The voice did not come from outside.

It echoed within him.

Clear. Emotionless. Absolute.

His body locked up.

Not from fear — from recognition.

So it's real.

[Host consciousness stabilized.]

[Biological revival: 41% complete.]

[Oxygen deprivation detected.]

A faint blue glow shimmered before his eyes, hovering in the darkness like a phantom screen.

He stared at it, stunned.

I died… and something followed me back.

[Emergency Survival Protocol available.]

His instincts screamed.

"Yes," he whispered hoarsely. "Activate."

The coffin creaked.

Heat surged through his arms, not like adrenaline, but something denser — heavier — deliberate. His muscles tightened, fibers screaming as strength poured into them unnaturally.

He slammed his fists upward.

CRACK.

Wood splintered.

Loose soil poured through the rupture, spilling onto his face, filling his mouth. He coughed violently, choking, but his hands kept moving, tearing, clawing, ripping the coffin apart like wet paper.

His fingers struck dirt.

Cold. Damp. Endless.

Terror flared again — but this time, it was controlled.

He dug.

Not wildly.

Purposefully.

Each movement fueled by the system's steady hum. His arms burned. His nails split. Blood mixed with soil, but he didn't stop.

Minutes blurred into agony.

Just as darkness began creeping at the edges of his vision—

His hand broke through.

Air rushed in.

He gasped, dragging oxygen into his lungs like a drowning man breaching the surface. With a final, guttural roar, he forced himself upward.

The earth collapsed around him.

He emerged into the night, coughing, shaking, coated in mud and blood beneath a moonless sky.

Gravestones loomed like silent witnesses.

The cemetery.

He lay there for a moment, chest heaving, staring at the stars as if seeing them for the first time.

I came back.

Slowly, painfully, he pushed himself to his knees.

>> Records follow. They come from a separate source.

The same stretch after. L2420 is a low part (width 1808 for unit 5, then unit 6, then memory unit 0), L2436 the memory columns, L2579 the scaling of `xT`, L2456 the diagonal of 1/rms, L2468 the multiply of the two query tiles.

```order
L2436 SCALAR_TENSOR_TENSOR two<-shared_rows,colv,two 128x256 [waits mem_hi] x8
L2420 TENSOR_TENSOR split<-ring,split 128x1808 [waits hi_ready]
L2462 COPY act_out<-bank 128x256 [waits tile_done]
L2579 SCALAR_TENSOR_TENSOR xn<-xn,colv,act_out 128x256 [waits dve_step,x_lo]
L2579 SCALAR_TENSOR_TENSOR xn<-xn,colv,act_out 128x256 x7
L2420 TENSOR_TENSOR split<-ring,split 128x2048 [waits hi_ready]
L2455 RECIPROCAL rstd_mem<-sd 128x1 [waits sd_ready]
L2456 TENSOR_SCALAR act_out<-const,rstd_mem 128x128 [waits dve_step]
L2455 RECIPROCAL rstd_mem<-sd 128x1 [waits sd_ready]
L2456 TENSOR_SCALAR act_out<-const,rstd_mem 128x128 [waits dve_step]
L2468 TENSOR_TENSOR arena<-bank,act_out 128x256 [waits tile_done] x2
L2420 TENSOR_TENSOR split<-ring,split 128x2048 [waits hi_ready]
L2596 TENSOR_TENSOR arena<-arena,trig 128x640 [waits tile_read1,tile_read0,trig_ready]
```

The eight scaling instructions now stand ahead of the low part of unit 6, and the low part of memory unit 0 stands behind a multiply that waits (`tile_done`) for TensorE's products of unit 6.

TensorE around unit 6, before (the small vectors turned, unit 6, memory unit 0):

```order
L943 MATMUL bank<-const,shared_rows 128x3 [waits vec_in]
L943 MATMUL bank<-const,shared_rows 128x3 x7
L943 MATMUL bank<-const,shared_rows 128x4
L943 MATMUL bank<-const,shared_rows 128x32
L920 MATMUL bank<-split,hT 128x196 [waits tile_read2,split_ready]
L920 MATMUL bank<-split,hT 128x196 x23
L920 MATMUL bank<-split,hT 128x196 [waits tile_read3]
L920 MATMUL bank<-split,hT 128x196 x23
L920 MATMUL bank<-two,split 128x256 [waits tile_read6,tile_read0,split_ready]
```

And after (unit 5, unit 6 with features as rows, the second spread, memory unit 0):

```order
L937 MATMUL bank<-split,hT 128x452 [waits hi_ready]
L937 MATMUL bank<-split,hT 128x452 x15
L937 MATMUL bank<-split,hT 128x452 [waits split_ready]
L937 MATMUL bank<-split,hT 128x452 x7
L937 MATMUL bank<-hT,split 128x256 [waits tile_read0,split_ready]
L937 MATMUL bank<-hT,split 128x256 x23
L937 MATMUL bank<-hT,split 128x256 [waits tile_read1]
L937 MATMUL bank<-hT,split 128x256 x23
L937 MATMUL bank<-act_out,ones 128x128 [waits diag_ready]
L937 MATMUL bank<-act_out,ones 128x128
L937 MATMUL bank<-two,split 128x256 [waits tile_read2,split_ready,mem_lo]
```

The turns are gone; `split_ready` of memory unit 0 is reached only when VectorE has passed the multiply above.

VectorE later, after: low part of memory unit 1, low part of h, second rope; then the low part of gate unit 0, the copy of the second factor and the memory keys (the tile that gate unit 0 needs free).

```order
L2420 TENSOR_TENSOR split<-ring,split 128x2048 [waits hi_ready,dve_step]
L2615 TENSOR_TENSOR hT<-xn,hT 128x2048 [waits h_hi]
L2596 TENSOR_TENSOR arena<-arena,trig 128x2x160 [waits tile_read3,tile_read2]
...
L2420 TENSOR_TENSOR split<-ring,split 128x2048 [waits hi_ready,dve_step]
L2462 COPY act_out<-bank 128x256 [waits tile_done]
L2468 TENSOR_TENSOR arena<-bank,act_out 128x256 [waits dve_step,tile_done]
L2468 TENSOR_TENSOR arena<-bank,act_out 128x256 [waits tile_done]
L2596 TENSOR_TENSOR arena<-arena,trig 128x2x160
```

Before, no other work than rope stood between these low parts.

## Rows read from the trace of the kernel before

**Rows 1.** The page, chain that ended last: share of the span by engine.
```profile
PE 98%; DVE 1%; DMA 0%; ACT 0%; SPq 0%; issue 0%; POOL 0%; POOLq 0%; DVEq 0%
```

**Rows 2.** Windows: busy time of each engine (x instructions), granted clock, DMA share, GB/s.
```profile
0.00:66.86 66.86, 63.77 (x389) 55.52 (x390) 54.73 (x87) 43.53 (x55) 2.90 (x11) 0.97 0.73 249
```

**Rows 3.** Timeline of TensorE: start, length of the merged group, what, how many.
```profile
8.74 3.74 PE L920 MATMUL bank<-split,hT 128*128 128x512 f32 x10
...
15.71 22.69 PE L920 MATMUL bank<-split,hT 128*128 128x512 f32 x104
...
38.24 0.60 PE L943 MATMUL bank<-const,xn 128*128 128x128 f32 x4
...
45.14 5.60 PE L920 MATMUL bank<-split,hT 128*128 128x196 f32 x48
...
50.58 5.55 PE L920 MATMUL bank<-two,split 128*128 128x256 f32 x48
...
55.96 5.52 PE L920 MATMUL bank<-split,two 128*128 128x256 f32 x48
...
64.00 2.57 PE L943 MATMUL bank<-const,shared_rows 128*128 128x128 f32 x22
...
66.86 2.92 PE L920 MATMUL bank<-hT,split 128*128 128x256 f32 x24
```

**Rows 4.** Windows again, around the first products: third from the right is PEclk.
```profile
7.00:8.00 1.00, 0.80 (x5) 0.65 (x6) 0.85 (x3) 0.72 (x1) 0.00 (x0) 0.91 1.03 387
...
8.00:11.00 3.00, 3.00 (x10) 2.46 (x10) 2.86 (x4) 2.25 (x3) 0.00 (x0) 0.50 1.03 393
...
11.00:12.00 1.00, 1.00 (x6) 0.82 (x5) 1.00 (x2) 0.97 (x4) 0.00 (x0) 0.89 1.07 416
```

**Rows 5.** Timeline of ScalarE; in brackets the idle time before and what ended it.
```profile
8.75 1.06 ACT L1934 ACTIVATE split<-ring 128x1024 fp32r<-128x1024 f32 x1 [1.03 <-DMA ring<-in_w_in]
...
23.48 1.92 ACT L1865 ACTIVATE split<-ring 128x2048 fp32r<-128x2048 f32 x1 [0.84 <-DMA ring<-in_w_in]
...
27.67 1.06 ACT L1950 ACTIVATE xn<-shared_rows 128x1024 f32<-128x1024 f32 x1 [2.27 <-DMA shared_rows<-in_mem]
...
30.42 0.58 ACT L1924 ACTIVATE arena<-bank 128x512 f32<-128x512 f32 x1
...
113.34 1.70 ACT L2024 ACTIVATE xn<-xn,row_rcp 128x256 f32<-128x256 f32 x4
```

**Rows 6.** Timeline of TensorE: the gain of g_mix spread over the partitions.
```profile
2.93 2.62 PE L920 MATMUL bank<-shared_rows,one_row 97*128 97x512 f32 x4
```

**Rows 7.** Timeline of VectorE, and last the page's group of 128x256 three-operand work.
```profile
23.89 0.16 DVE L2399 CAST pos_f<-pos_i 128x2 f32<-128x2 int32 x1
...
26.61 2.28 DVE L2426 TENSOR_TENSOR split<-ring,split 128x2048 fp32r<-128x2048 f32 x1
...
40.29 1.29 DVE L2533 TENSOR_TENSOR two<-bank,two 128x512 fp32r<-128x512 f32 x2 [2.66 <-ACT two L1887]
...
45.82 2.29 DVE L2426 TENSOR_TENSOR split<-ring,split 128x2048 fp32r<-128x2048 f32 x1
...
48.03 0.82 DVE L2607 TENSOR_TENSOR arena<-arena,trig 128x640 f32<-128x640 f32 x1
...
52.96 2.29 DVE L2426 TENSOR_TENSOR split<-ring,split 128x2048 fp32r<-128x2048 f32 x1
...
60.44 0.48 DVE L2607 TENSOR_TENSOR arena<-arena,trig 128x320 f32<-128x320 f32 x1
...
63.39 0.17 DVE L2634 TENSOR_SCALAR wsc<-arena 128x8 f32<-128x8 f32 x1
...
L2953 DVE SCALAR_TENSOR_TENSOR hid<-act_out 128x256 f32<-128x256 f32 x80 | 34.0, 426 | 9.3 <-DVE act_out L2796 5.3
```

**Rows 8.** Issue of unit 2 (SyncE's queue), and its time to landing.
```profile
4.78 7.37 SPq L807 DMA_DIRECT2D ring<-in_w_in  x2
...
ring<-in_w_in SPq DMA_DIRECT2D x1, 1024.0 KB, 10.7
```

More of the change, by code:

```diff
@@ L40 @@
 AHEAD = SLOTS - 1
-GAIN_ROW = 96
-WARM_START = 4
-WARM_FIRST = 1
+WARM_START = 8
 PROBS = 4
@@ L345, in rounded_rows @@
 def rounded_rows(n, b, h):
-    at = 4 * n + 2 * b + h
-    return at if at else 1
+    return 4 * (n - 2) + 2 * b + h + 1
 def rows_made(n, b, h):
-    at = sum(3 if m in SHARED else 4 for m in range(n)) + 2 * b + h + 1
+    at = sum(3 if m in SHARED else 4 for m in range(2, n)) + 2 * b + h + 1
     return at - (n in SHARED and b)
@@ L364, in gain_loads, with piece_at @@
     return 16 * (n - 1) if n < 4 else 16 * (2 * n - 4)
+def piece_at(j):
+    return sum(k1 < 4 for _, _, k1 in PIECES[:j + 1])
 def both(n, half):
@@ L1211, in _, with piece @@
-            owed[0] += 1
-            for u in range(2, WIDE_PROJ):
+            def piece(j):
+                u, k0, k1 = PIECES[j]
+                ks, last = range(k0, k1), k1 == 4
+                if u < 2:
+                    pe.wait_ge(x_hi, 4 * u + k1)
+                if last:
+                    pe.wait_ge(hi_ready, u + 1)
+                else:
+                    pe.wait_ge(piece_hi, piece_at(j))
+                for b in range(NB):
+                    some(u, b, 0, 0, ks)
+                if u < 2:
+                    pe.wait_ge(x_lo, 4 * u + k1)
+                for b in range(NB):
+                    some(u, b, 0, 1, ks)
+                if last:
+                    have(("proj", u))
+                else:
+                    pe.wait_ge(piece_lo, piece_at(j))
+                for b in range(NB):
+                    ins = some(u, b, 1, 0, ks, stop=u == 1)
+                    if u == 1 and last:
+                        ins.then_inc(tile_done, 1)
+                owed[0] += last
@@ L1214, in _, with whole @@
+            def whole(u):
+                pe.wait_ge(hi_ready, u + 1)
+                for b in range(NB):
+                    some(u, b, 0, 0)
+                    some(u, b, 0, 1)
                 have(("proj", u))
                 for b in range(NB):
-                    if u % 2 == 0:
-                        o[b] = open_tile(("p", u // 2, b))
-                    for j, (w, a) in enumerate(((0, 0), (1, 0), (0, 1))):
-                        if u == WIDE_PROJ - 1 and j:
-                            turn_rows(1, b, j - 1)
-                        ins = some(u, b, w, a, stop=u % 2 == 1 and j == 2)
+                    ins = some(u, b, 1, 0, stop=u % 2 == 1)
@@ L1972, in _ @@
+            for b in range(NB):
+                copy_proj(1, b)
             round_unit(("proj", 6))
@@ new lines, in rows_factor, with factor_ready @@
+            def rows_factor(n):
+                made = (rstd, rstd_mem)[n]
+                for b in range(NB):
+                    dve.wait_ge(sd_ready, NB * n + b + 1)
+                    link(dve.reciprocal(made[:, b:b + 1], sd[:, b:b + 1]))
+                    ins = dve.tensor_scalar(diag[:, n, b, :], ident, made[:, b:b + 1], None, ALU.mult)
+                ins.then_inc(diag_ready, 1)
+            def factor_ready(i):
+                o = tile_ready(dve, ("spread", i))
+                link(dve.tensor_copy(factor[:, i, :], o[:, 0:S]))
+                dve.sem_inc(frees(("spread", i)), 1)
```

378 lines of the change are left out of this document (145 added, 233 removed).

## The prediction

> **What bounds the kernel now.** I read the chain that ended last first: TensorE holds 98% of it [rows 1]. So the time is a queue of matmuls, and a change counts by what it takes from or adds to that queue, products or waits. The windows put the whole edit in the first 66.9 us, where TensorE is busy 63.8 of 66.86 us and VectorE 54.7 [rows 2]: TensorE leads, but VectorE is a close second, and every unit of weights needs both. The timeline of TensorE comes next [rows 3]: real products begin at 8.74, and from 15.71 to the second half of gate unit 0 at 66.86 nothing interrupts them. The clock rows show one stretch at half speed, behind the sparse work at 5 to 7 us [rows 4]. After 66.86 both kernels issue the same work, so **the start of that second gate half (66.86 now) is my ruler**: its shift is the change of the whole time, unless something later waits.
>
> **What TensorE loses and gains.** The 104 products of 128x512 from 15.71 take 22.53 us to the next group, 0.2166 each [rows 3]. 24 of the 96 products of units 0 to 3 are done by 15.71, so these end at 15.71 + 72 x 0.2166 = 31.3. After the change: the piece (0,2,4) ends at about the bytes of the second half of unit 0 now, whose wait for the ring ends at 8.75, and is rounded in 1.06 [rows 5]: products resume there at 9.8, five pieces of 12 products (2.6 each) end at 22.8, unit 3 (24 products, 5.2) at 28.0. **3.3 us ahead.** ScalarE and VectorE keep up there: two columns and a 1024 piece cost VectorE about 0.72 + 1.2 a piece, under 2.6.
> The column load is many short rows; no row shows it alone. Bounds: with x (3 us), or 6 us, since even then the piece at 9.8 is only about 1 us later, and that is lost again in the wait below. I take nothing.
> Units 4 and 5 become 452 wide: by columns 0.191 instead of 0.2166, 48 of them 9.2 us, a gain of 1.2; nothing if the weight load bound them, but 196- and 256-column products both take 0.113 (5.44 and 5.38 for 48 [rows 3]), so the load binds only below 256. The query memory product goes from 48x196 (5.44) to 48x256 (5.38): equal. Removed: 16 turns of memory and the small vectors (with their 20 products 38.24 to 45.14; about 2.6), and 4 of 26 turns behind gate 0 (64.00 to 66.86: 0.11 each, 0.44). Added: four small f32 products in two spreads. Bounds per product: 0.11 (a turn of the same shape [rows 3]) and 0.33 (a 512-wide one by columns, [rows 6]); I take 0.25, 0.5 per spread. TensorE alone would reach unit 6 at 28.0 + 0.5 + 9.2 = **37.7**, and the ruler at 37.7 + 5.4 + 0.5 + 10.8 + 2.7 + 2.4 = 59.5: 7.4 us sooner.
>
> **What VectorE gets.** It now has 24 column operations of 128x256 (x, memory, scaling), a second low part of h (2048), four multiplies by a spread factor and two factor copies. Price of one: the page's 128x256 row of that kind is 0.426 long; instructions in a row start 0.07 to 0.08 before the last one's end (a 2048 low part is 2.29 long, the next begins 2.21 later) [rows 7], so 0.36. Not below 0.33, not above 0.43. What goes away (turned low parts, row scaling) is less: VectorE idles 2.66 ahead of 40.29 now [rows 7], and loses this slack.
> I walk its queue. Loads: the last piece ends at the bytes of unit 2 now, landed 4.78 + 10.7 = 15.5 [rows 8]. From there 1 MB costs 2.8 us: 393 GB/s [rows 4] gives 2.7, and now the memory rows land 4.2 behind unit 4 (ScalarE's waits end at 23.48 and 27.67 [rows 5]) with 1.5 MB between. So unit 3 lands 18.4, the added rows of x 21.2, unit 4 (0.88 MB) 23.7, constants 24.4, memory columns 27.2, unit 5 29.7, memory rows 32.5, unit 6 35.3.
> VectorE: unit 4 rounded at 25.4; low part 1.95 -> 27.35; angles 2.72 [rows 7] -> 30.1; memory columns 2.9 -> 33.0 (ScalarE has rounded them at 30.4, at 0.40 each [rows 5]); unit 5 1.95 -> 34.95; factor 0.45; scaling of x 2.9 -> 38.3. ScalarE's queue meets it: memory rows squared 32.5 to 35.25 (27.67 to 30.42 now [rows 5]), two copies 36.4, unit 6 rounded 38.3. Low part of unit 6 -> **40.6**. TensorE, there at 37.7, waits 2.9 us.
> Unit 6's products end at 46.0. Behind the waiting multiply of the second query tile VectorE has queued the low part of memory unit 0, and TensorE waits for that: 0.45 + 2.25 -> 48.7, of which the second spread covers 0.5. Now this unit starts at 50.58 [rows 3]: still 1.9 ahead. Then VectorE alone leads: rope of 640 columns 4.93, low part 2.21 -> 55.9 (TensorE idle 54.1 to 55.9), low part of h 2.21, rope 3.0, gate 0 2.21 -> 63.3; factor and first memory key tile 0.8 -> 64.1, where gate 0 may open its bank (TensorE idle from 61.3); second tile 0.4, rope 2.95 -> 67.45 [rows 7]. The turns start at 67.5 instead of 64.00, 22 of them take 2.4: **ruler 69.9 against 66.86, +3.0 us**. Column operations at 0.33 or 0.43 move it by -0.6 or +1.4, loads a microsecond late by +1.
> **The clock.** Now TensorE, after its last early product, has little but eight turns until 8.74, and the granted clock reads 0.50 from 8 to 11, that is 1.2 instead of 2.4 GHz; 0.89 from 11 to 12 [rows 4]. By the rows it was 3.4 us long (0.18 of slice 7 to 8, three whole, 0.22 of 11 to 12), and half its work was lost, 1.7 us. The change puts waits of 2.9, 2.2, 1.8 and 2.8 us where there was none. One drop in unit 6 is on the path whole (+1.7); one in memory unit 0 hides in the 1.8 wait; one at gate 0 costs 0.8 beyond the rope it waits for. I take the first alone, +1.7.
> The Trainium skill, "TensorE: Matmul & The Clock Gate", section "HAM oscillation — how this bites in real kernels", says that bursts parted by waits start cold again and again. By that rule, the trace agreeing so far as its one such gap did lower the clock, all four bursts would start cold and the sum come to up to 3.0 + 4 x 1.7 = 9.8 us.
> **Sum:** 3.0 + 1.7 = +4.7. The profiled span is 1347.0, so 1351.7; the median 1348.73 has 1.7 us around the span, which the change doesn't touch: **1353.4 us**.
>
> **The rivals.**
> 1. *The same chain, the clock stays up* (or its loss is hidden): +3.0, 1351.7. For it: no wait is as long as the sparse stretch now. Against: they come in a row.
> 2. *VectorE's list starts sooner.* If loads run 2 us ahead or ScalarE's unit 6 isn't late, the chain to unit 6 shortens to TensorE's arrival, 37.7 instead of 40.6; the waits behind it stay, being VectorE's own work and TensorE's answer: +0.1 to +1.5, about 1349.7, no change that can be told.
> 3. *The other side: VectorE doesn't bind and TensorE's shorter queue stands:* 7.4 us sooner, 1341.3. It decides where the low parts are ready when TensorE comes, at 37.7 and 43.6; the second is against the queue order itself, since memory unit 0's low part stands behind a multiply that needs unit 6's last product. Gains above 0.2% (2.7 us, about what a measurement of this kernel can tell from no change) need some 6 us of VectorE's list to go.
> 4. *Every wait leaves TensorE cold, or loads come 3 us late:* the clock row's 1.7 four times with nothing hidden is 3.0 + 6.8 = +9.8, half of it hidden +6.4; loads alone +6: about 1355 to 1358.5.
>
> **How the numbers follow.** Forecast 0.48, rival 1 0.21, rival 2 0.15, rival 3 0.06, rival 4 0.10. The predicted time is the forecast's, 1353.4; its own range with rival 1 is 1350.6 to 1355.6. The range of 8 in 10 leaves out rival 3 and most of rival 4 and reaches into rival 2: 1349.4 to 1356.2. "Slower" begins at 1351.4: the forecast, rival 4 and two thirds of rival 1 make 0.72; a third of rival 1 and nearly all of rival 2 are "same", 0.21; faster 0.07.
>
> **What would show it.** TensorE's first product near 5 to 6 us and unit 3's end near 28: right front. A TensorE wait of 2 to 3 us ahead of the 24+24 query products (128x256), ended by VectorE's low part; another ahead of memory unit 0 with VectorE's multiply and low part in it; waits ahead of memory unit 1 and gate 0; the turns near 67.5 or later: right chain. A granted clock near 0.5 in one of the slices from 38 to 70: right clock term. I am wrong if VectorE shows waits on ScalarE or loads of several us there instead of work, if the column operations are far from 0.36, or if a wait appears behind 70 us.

The blue screen reappeared.

[Biological revival: 73% complete.]

[Primary Objective Assigned.]

The text shifted.

SURVIVE.

REMEMBER.

RECLAIM.

His jaw tightened.

They had mourned him.

Buried him.

Moved on.

But death had rejected him.

And whatever this system was — conscience, curse, or judge — it had chosen him.

He rose to his feet, unsteady but standing.

"So this is my second life," he murmured.

The night answered with silence.

Somewhere far beyond the graveyard, the world slept — unaware that the man they buried twice was finally awake.

And this time…

He wasn't going back into the ground.